Task to complete: Return, exactly as written, every line from the first line of the data below through the line that contains "## The check".

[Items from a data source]

>>

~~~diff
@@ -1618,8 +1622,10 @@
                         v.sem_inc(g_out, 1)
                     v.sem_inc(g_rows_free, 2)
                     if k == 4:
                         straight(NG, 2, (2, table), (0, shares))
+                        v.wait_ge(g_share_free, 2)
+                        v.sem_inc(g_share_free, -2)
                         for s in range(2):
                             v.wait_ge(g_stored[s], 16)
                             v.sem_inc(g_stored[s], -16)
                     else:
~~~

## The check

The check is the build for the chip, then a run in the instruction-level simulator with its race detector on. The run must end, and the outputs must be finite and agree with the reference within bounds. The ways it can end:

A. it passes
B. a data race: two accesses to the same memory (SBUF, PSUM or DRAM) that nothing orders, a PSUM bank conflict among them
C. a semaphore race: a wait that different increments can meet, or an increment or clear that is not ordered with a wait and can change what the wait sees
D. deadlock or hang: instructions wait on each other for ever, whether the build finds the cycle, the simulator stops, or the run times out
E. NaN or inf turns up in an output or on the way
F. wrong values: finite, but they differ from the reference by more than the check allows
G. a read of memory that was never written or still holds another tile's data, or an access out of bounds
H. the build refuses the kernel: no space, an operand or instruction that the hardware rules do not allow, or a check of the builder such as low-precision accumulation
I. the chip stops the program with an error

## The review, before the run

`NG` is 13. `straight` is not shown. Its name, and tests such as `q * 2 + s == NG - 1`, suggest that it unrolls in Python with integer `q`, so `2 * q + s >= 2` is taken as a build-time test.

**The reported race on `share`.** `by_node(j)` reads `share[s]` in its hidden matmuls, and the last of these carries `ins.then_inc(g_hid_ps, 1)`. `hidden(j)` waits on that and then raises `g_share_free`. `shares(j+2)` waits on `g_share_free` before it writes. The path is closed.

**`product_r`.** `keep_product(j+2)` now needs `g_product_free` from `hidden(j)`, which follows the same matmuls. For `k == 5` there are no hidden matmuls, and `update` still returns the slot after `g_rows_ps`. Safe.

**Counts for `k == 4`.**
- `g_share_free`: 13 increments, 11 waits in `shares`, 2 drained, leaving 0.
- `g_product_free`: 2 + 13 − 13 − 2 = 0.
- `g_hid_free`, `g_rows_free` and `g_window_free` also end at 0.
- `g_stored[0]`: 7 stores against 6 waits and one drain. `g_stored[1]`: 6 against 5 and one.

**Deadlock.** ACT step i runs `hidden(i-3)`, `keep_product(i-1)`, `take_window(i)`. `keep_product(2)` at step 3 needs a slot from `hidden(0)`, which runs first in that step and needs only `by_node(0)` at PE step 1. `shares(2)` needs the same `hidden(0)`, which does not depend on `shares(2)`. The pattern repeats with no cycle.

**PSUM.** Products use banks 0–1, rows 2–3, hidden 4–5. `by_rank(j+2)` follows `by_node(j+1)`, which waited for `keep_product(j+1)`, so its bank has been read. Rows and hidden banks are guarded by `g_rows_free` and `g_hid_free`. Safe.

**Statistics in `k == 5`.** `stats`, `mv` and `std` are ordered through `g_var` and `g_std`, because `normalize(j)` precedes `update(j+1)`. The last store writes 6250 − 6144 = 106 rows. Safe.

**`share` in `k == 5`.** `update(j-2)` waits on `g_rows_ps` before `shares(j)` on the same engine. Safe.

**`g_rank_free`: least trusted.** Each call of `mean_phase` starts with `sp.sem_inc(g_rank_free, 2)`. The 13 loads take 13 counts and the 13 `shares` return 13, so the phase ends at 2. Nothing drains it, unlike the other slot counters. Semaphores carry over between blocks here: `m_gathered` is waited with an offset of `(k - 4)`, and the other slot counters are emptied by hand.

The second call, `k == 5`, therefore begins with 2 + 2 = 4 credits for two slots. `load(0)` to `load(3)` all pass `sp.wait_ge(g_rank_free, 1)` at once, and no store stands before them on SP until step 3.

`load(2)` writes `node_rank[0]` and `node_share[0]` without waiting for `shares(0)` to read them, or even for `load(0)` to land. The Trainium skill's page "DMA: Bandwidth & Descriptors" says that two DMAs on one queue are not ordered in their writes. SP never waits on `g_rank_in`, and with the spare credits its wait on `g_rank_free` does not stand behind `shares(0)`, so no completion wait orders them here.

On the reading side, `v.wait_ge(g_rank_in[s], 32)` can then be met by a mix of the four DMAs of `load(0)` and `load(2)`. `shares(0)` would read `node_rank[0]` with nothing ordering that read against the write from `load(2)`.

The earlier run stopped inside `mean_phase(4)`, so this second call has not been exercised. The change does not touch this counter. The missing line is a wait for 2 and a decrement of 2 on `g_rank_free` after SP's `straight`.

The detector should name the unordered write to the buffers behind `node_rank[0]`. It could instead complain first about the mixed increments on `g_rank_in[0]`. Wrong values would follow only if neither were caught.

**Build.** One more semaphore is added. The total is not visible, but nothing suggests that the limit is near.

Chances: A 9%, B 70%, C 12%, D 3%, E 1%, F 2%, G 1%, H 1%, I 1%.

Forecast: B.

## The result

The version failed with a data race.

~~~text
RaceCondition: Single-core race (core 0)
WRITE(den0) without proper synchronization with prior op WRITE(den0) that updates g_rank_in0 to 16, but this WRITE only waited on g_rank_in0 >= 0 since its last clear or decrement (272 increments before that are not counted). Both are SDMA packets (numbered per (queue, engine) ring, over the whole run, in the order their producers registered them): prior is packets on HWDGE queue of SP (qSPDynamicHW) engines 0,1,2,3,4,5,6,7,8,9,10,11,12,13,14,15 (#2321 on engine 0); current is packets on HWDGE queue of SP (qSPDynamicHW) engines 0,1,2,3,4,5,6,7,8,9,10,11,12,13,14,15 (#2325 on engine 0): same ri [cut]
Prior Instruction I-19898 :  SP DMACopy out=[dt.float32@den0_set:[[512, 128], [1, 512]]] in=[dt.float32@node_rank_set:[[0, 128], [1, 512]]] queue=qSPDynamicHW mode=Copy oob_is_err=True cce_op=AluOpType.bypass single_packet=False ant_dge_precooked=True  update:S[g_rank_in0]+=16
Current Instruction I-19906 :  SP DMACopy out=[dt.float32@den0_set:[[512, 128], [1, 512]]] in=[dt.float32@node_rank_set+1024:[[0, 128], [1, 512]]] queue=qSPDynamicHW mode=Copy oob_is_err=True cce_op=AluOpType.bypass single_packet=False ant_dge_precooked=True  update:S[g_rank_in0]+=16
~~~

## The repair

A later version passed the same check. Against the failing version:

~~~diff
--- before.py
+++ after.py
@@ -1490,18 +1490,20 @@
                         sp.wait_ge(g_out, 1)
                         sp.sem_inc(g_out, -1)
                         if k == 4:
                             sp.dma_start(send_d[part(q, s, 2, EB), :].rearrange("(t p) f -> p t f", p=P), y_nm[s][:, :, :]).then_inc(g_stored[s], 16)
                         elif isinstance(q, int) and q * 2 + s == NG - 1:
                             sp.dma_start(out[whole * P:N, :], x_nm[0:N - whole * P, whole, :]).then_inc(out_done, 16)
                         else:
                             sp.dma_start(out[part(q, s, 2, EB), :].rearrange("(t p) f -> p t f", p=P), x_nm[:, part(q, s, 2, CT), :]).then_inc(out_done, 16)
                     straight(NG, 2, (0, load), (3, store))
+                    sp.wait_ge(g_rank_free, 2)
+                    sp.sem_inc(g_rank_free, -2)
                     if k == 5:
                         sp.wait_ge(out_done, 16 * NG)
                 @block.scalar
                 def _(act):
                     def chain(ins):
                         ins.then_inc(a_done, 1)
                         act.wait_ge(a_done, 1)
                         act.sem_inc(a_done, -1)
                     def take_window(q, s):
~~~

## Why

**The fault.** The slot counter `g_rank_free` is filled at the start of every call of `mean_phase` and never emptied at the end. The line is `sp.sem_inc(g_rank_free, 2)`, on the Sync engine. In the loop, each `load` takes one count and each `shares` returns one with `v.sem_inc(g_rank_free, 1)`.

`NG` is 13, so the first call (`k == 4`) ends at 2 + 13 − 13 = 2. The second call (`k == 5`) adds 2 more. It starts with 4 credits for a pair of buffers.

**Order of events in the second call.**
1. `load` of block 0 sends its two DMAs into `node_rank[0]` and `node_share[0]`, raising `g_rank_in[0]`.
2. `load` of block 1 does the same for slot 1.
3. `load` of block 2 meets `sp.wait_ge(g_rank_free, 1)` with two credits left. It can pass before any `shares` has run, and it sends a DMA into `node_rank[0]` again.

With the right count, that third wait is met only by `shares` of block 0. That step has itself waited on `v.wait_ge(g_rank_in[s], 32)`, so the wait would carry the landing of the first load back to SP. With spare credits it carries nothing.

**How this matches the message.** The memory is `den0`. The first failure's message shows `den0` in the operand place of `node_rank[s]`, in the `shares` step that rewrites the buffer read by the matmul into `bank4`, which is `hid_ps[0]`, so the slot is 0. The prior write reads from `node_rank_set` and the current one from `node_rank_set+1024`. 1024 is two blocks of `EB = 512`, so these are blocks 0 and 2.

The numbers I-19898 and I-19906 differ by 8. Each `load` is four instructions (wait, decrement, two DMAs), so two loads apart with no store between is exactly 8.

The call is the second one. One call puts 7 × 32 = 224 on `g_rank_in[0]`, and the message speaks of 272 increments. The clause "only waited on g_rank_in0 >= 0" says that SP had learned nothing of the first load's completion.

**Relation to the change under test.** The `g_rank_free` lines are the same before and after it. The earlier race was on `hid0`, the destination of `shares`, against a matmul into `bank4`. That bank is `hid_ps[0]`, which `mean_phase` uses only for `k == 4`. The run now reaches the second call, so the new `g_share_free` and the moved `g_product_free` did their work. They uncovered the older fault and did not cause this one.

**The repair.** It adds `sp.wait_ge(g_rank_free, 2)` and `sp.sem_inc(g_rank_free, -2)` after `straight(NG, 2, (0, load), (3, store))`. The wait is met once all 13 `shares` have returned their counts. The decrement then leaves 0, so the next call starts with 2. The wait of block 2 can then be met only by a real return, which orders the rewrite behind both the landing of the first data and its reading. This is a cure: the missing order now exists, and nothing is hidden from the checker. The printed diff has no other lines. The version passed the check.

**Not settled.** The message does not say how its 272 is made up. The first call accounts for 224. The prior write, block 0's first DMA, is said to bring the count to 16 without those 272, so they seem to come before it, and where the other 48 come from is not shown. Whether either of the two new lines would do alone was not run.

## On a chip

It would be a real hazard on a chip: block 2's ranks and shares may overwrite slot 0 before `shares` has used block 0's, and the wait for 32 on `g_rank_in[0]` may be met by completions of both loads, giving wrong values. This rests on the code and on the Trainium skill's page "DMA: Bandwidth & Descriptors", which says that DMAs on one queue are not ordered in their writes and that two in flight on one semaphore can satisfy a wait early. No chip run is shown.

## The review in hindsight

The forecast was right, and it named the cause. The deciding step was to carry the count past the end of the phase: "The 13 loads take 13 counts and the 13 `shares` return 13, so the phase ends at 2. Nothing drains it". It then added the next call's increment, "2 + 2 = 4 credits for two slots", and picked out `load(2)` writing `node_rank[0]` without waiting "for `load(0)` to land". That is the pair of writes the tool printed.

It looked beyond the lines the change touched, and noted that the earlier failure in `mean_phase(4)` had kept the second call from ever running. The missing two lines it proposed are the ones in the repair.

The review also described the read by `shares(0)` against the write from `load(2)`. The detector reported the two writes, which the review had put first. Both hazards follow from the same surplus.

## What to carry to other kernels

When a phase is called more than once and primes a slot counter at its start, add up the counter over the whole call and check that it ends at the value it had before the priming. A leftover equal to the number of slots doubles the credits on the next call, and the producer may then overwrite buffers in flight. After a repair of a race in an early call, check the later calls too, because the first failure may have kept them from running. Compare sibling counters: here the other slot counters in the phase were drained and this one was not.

<<

Written solution:
~~~diff
@@ -1618,8 +1622,10 @@
                         v.sem_inc(g_out, 1)
                     v.sem_inc(g_rows_free, 2)
                     if k == 4:
                         straight(NG, 2, (2, table), (0, shares))
+                        v.wait_ge(g_share_free, 2)
+                        v.sem_inc(g_share_free, -2)
                         for s in range(2):
                             v.wait_ge(g_stored[s], 16)
                             v.sem_inc(g_stored[s], -16)
                     else:
~~~

## The check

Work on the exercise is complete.